Everywhere I turn, I hear about accountable care organizations, especially during provider-focused forums. Nearly everyone is excited about their ACO (and medical home) initiatives, but I’ve also met with quite a few skeptics who believe that the concept is nothing new and has been tried many times—and failed--in various forms. Interesting!

To be honest, I haven’t delved deeply into the complexities of the initiatives (but am doing a lot of research to come to grips with it) hence my blog today will be more of an invitation for comments rather than an opinionated monologue.

Based on all the discussions I’ve heard, I think I can break down the concept into three major components. Might be too simplistic a representation, but I guess that’s the limit of my current knowledge of the topic:

  • A network of care providers that can cover almost all aspects of care dissemination
  • A collaborative model for exchange of clinical data
  • Performance-based reimbursements

So, let’s assume that my categorization is correct and let’s then analyze each of these three points separately.
Network of Care Providers:  Since the advent of HMOs, we always had had a collection of care providers that we called an in-plan network, so assembling a set of care providers working together to resolve patients’ disease conditions is not a new concept. But a collection of people working toward a common end goal but maintaining potentially divergent self-interest is not exactly the same as a collection of people whose self-interests are intricately tied together.

The ACOs goes much farther than HMO networks because everybody has to work together to get the desired reimbursements. Not to mention the fact that there is a central coordinator who carries the burden of care planning rather than the poor patient who is already struggling with the disease condition. The performance-based incentives rather than the fee-for- service model helps too.

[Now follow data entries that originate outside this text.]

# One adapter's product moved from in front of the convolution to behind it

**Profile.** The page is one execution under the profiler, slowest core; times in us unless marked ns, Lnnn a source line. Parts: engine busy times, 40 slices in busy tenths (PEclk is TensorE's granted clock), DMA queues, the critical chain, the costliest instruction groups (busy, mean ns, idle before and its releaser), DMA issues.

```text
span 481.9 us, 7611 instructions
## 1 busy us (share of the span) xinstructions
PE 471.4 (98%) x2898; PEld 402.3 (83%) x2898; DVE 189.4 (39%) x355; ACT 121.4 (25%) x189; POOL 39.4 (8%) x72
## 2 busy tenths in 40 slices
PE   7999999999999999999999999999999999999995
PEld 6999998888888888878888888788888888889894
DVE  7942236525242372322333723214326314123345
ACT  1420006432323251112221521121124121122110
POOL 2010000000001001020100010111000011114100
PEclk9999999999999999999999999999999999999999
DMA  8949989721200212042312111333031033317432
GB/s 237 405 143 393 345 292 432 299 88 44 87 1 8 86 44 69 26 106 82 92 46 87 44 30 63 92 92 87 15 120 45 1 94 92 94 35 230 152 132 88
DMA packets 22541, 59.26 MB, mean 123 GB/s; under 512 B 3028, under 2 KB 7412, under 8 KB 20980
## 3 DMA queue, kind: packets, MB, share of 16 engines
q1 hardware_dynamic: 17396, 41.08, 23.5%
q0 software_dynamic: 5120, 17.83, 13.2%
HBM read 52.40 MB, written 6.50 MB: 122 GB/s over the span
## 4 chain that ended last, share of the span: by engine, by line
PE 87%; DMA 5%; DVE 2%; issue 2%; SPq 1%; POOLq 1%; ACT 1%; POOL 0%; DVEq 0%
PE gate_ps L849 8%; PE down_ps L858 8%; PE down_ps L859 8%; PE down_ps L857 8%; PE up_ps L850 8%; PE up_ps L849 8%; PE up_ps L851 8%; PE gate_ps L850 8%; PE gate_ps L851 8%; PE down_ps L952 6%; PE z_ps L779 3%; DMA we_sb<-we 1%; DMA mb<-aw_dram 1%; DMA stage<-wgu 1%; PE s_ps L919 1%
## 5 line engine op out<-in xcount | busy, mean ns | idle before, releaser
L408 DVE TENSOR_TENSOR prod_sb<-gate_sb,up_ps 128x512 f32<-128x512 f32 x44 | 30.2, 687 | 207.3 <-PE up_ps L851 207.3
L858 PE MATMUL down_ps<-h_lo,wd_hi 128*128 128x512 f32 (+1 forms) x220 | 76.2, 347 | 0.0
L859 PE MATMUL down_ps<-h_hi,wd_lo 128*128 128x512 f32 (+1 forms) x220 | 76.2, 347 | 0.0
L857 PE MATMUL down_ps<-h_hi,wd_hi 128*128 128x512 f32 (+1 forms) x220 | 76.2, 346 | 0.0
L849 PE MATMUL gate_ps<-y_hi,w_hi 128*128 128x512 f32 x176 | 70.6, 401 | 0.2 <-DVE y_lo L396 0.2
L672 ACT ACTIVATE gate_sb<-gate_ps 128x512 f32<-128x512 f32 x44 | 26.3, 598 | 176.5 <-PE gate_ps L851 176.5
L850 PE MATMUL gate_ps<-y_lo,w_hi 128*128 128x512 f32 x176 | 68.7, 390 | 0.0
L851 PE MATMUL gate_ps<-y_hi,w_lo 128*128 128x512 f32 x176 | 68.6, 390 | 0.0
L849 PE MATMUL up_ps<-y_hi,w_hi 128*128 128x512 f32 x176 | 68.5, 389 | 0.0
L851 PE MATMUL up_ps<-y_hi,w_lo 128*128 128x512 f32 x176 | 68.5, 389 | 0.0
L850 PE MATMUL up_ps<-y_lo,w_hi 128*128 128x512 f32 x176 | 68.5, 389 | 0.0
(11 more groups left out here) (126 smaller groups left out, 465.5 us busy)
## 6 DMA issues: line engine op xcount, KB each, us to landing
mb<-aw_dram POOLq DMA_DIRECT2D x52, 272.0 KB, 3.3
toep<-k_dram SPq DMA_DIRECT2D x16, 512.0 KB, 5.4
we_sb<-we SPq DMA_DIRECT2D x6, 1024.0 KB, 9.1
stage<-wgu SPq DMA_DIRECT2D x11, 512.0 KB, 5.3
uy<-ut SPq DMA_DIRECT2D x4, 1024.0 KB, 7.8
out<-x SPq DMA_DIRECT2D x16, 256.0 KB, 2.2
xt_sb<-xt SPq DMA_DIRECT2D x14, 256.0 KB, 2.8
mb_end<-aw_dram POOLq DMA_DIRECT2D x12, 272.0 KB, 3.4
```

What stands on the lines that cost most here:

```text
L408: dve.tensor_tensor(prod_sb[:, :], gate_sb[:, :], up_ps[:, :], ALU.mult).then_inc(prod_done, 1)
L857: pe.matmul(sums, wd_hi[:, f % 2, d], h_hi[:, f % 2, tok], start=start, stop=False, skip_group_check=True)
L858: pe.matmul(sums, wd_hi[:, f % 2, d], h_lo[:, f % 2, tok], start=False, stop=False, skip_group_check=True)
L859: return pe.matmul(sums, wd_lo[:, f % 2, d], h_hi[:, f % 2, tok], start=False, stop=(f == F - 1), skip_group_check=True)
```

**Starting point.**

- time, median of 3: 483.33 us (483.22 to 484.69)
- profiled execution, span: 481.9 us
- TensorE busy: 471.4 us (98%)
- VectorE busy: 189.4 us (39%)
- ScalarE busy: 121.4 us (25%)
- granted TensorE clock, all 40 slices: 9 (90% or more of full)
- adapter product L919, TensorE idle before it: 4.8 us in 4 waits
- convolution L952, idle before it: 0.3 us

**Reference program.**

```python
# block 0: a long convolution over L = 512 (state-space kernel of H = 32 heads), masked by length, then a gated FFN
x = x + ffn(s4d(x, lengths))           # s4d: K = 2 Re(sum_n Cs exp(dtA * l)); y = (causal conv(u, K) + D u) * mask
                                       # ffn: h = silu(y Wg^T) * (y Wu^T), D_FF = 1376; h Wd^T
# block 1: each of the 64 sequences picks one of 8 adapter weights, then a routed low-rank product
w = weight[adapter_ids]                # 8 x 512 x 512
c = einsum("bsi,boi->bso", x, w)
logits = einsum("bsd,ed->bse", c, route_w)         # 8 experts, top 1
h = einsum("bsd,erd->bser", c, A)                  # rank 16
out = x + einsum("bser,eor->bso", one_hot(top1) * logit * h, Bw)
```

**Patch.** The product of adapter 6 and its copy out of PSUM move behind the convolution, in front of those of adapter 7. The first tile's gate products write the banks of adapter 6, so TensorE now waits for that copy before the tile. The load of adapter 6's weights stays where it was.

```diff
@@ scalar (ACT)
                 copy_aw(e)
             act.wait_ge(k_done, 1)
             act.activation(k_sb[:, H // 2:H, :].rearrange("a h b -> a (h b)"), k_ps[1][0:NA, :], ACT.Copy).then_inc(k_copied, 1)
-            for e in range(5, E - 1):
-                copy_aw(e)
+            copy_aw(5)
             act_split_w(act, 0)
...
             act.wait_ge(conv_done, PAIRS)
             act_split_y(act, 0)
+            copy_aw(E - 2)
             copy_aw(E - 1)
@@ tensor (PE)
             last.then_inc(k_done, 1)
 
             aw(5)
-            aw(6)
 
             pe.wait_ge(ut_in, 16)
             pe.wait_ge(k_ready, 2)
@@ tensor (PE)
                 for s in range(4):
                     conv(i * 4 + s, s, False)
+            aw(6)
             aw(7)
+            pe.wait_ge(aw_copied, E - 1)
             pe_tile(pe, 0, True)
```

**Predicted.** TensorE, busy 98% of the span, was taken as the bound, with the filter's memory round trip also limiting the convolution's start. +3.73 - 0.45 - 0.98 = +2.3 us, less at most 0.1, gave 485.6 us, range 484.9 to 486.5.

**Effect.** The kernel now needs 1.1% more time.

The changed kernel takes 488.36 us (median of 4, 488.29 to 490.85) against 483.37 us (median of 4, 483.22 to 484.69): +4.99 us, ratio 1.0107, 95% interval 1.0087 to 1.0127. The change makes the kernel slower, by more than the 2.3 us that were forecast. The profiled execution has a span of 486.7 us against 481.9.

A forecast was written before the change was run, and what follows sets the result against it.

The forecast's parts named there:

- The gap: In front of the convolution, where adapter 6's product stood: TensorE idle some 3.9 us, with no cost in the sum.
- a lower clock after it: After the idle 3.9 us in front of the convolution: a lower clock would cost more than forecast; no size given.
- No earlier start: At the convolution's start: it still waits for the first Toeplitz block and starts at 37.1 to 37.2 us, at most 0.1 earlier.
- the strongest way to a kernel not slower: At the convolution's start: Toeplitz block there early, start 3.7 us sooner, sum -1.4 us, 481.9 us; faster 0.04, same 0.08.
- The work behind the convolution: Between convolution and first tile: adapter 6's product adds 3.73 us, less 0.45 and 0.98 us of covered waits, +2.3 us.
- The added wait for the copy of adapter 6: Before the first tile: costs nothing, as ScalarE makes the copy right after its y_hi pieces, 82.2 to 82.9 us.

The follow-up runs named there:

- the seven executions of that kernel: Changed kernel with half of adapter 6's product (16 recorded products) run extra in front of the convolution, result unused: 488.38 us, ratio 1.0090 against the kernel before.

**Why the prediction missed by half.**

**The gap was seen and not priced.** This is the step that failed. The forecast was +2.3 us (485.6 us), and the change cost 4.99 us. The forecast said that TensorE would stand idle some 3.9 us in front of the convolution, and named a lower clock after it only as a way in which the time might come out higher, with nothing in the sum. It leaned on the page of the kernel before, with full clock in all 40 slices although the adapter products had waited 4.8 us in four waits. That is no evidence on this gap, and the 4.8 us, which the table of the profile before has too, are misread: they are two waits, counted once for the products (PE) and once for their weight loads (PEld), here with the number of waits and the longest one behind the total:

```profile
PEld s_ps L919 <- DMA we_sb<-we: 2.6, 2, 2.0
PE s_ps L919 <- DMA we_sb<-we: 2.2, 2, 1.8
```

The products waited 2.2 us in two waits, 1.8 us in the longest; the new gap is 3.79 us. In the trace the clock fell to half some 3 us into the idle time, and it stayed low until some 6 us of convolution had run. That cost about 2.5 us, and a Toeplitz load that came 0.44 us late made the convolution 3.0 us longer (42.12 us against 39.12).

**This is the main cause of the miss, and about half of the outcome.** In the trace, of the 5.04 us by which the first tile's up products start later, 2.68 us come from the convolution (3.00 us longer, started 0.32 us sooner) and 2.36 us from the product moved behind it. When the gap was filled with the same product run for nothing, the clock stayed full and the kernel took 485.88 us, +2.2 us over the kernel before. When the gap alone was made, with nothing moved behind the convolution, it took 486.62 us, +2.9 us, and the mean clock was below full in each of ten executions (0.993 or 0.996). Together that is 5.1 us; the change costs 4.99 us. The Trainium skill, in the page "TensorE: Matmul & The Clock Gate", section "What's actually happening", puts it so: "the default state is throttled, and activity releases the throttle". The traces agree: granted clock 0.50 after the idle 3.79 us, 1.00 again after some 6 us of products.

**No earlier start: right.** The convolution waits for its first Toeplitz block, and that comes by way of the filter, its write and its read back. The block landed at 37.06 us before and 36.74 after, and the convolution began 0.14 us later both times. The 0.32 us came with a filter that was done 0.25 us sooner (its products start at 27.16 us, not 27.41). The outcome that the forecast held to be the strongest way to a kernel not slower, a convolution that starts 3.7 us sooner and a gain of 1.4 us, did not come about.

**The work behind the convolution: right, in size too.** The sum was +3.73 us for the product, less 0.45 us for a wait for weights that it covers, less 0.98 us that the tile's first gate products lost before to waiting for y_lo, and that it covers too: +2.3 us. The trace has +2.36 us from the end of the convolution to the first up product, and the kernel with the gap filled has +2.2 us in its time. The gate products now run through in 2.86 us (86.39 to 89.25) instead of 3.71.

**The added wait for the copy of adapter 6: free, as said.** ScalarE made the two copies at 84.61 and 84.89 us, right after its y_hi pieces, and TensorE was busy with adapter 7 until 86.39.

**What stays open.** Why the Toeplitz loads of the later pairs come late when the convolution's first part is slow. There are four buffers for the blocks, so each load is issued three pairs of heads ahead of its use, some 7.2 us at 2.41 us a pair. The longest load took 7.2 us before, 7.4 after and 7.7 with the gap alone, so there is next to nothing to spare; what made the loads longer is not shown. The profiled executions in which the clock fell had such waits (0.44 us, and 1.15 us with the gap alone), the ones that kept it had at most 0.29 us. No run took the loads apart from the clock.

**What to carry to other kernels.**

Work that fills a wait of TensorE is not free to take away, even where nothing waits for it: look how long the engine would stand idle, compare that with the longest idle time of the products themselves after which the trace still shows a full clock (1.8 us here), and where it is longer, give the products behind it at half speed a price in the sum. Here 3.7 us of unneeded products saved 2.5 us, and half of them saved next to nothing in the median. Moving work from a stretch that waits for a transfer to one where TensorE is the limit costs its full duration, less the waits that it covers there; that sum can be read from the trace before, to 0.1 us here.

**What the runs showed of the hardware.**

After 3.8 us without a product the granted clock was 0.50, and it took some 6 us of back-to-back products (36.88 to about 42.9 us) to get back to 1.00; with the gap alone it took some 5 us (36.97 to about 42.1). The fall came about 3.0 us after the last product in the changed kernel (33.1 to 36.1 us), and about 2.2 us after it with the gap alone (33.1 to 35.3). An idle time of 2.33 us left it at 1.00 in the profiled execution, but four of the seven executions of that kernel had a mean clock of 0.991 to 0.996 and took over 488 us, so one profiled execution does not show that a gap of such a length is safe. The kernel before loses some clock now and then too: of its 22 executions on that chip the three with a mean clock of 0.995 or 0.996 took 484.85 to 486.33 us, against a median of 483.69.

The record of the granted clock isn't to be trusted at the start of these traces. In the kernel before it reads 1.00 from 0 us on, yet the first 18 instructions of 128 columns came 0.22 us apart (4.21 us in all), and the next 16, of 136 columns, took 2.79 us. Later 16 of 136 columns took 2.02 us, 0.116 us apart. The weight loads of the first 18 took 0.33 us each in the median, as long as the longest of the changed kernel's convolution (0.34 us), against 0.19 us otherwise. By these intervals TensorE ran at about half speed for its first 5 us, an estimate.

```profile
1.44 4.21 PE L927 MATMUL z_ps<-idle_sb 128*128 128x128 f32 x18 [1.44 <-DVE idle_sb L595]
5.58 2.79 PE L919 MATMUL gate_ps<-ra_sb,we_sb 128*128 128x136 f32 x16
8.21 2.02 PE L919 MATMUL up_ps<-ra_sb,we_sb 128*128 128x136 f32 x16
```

Exchange of clinical data: This is where the critics talk about having already tried the EHRs/PHRs/HIEs and them not working so successfully at all. To be honest this is one point where I believe the critics are closest to having a very sound argument. We know how difficult it is to set up a real good HIE platform, not only from a technological perspective but also from an operational perspective.

However, with the advent of a collective-neck-on-the-line concept, I would propose that a lot of the challenges faced by HIEs will be eliminated. If one looks carefully, one could deduce that majority of the ills associated with past implementations of HIE platforms were due to resistance to data sharing rather than technological obstacles. Where a fee-for-service model and ‘no-impact-on-me’ attitude prevailed, resistance was understandable. But now with the shared compensation and metrics based on common sharable incentives, one would think twice before asking for a redundant radiology test rather than depending upon the perfectly fine report from a test conducted a few days ago.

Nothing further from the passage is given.